The government will also set up a new Workplace Safety and Health committee to develop plans to further lower the workplace fatality rate.

Commentary: These legislative amendments point to greater protections afforded to employees. Singapore has typically been considered to be an employer-friendly jurisdiction, including at-will dismissal. However, in recent years, there has been a move towards strengthening the protections afforded to employees. This trend is likely to continue, in line with international developments.

The gig economy

Self-employed persons, such as gig workers, including drivers of ride-hailing services such as Grab and Uber, are typically regarded as independent contractors. Therefore, the protections in the Employment Act do not apply to these persons. Although there have been recent attempts by gig workers in other countries (e.g. in the United Kingdom and United States) to be considered employees, these developments have not reached Singapore yet.
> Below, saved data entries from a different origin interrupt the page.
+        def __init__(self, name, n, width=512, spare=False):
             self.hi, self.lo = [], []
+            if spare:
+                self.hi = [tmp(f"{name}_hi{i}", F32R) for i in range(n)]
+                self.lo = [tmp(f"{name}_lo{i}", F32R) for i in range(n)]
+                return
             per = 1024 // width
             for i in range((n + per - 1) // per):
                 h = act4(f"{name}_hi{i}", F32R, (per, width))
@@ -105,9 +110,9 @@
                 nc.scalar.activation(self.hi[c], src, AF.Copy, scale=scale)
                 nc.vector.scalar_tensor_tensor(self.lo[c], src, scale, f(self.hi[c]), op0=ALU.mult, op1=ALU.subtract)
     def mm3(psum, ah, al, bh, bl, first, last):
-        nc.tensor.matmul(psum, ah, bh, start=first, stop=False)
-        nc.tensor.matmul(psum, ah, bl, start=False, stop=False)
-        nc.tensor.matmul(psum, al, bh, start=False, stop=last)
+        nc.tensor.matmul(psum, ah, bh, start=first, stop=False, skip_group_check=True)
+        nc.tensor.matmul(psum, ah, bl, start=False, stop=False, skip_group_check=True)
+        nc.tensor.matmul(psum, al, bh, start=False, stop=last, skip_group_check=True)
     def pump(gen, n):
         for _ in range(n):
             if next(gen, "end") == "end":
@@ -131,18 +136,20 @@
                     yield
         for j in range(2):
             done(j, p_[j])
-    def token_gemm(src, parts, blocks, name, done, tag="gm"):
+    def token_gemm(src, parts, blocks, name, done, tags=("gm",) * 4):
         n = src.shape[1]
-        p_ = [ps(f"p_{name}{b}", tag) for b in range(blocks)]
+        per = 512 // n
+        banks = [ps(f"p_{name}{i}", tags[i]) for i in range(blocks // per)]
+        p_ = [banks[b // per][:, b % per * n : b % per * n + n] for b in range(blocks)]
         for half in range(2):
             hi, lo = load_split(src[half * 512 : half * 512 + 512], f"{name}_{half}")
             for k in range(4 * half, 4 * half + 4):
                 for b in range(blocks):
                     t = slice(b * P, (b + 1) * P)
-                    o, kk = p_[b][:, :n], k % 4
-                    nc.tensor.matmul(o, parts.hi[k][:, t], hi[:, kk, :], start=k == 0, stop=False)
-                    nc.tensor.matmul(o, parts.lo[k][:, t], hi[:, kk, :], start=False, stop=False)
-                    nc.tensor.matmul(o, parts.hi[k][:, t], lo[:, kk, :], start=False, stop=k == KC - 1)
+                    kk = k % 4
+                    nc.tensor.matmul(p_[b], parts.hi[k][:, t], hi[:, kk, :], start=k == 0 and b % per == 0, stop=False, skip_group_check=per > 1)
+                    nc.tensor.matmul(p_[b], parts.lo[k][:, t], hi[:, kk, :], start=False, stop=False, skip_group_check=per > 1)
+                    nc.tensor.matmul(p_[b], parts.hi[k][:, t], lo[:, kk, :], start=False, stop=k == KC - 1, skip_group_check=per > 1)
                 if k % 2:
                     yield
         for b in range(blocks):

Nonetheless, the Ministry of Manpower recognises that self-employed persons are vulnerable, typically working without insurance, medical leave, and pension fund contributions. Any inability to work will disrupt their income.
To address these issues, the Ministry of Manpower intends to allow self-employed persons to deduct a share of their income for government-run medical insurance schemes, and will also introduce an insurance scheme to protect these workers from a disruption of income from prolonged medical leave.

Commentary: While Singapore does not presently consider gig workers as employees, the new initiatives introduce a safety net for these self-employed persons to support themselves. It is likely that stronger measures will be introduced in due course, given the growing proportion of self-employed persons and the popularity of the gig economy.

Foreign manpower

In response to calls for greater protections for Singaporean employees, the Ministry of Manpower introduced the Fair Consideration Framework (FCF) watch list in 2014. Companies would be placed on the FCF watch list for failing to give local applicants due consideration.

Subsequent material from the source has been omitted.